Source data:
- - - - -

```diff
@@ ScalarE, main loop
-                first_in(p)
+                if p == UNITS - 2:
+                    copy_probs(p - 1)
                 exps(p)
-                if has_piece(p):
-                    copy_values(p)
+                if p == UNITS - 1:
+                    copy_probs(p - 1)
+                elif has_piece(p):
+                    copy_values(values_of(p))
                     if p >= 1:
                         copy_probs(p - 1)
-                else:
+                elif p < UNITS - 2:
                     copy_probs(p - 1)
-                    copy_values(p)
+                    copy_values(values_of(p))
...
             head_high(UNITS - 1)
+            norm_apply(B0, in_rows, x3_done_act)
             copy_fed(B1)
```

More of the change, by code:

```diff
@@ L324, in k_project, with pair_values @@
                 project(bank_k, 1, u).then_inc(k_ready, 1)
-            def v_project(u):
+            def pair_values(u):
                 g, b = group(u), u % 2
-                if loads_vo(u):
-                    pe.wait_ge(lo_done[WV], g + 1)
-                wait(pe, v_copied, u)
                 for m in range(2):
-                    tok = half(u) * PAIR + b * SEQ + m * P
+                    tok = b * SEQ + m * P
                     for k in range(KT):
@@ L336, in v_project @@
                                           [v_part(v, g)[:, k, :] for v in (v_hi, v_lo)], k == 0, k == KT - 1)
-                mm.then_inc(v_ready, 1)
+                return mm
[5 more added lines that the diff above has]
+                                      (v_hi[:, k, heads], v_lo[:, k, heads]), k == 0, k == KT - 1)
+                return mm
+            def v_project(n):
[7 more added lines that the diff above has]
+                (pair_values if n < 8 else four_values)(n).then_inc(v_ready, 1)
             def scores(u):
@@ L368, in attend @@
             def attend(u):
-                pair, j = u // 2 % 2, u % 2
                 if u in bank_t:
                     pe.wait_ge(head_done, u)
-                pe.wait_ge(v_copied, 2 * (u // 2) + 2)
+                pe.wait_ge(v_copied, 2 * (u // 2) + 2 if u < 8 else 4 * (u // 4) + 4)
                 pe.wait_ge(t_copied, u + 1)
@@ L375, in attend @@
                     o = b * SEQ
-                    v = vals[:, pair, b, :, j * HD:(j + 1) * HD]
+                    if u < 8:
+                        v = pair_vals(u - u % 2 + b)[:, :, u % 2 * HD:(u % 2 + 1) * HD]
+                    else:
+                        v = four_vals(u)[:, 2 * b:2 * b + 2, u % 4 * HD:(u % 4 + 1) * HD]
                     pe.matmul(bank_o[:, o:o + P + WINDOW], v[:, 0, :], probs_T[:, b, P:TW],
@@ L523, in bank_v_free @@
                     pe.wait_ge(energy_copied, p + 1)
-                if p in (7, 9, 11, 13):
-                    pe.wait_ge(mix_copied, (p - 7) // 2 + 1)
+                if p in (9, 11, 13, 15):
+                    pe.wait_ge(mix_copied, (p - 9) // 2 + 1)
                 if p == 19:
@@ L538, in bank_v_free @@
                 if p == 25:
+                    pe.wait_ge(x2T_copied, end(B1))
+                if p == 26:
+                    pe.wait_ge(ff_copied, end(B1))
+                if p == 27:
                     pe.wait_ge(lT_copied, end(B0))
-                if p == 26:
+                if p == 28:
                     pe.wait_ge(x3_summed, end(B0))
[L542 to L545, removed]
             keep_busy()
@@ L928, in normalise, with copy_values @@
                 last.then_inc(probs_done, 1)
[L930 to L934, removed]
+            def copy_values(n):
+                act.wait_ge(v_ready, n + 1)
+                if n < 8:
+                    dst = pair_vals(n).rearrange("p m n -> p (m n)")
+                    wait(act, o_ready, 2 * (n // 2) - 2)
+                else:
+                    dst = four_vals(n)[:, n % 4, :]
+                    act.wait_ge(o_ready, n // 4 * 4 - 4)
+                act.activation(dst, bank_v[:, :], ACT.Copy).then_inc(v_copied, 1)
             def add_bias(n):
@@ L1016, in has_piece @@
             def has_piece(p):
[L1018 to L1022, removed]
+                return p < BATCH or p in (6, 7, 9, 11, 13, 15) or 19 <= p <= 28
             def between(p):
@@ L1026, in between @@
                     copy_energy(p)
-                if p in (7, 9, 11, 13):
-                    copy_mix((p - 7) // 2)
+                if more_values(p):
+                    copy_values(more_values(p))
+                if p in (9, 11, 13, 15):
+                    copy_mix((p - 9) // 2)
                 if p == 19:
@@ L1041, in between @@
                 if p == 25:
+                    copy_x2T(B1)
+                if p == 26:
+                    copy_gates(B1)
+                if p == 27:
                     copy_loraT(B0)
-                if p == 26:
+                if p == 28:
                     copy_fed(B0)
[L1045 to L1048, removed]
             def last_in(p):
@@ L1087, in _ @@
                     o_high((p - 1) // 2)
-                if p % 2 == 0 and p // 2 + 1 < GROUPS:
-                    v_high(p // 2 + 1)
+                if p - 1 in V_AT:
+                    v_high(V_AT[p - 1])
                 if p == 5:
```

- - - - -

## WORK REQUIRED:
Print each record again. Nothing may be left out.

## SOLUTION:
```diff
@@ ScalarE, main loop
-                first_in(p)
+                if p == UNITS - 2:
+                    copy_probs(p - 1)
                 exps(p)
-                if has_piece(p):
-                    copy_values(p)
+                if p == UNITS - 1:
+                    copy_probs(p - 1)
+                elif has_piece(p):
+                    copy_values(values_of(p))
                     if p >= 1:
                         copy_probs(p - 1)
-                else:
+                elif p < UNITS - 2:
                     copy_probs(p - 1)
-                    copy_values(p)
+                    copy_values(values_of(p))
...
             head_high(UNITS - 1)
+            norm_apply(B0, in_rows, x3_done_act)
             copy_fed(B1)
```

More of the change, by code:

```diff
@@ L324, in k_project, with pair_values @@
                 project(bank_k, 1, u).then_inc(k_ready, 1)
-            def v_project(u):
+            def pair_values(u):
                 g, b = group(u), u % 2
-                if loads_vo(u):
-                    pe.wait_ge(lo_done[WV], g + 1)
-                wait(pe, v_copied, u)
                 for m in range(2):
-                    tok = half(u) * PAIR + b * SEQ + m * P
+                    tok = b * SEQ + m * P
                     for k in range(KT):
@@ L336, in v_project @@
                                           [v_part(v, g)[:, k, :] for v in (v_hi, v_lo)], k == 0, k == KT - 1)
-                mm.then_inc(v_ready, 1)
+                return mm
[5 more added lines that the diff above has]
+                                      (v_hi[:, k, heads], v_lo[:, k, heads]), k == 0, k == KT - 1)
+                return mm
+            def v_project(n):
[7 more added lines that the diff above has]
+                (pair_values if n < 8 else four_values)(n).then_inc(v_ready, 1)
             def scores(u):
@@ L368, in attend @@
             def attend(u):
-                pair, j = u // 2 % 2, u % 2
                 if u in bank_t:
                     pe.wait_ge(head_done, u)
-                pe.wait_ge(v_copied, 2 * (u // 2) + 2)
+                pe.wait_ge(v_copied, 2 * (u // 2) + 2 if u < 8 else 4 * (u // 4) + 4)
                 pe.wait_ge(t_copied, u + 1)
@@ L375, in attend @@
                     o = b * SEQ
-                    v = vals[:, pair, b, :, j * HD:(j + 1) * HD]
+                    if u < 8:
+                        v = pair_vals(u - u % 2 + b)[:, :, u % 2 * HD:(u % 2 + 1) * HD]
+                    else:
+                        v = four_vals(u)[:, 2 * b:2 * b + 2, u % 4 * HD:(u % 4 + 1) * HD]
                     pe.matmul(bank_o[:, o:o + P + WINDOW], v[:, 0, :], probs_T[:, b, P:TW],
@@ L523, in bank_v_free @@
                     pe.wait_ge(energy_copied, p + 1)
-                if p in (7, 9, 11, 13):
-                    pe.wait_ge(mix_copied, (p - 7) // 2 + 1)
+                if p in (9, 11, 13, 15):
+                    pe.wait_ge(mix_copied, (p - 9) // 2 + 1)
                 if p == 19:
@@ L538, in bank_v_free @@
                 if p == 25:
+                    pe.wait_ge(x2T_copied, end(B1))
+                if p == 26:
+                    pe.wait_ge(ff_copied, end(B1))
+                if p == 27:
                     pe.wait_ge(lT_copied, end(B0))
-                if p == 26:
+                if p == 28:
                     pe.wait_ge(x3_summed, end(B0))
[L542 to L545, removed]
             keep_busy()
@@ L928, in normalise, with copy_values @@
                 last.then_inc(probs_done, 1)
[L930 to L934, removed]
+            def copy_values(n):
+                act.wait_ge(v_ready, n + 1)
+                if n < 8:
+                    dst = pair_vals(n).rearrange("p m n -> p (m n)")
+                    wait(act, o_ready, 2 * (n // 2) - 2)
+                else:
+                    dst = four_vals(n)[:, n % 4, :]
+                    act.wait_ge(o_ready, n // 4 * 4 - 4)
+                act.activation(dst, bank_v[:, :], ACT.Copy).then_inc(v_copied, 1)
             def add_bias(n):
@@ L1016, in has_piece @@
             def has_piece(p):
[L1018 to L1022, removed]
+                return p < BATCH or p in (6, 7, 9, 11, 13, 15) or 19 <= p <= 28
             def between(p):
@@ L1026, in between @@
                     copy_energy(p)
-                if p in (7, 9, 11, 13):
-                    copy_mix((p - 7) // 2)
+                if more_values(p):
+                    copy_values(more_values(p))
+                if p in (9, 11, 13, 15):
+                    copy_mix((p - 9) // 2)
                 if p == 19:
@@ L1041, in between @@
                 if p == 25:
+                    copy_x2T(B1)
+                if p == 26:
+                    copy_gates(B1)
+                if p == 27:
                     copy_loraT(B0)
-                if p == 26:
+                if p == 28:
                     copy_fed(B0)
[L1045 to L1048, removed]
             def last_in(p):
@@ L1087, in _ @@
                     o_high((p - 1) // 2)
-                if p % 2 == 0 and p // 2 + 1 < GROUPS:
-                    v_high(p // 2 + 1)
+                if p - 1 in V_AT:
+                    v_high(V_AT[p - 1])
                 if p == 5:
```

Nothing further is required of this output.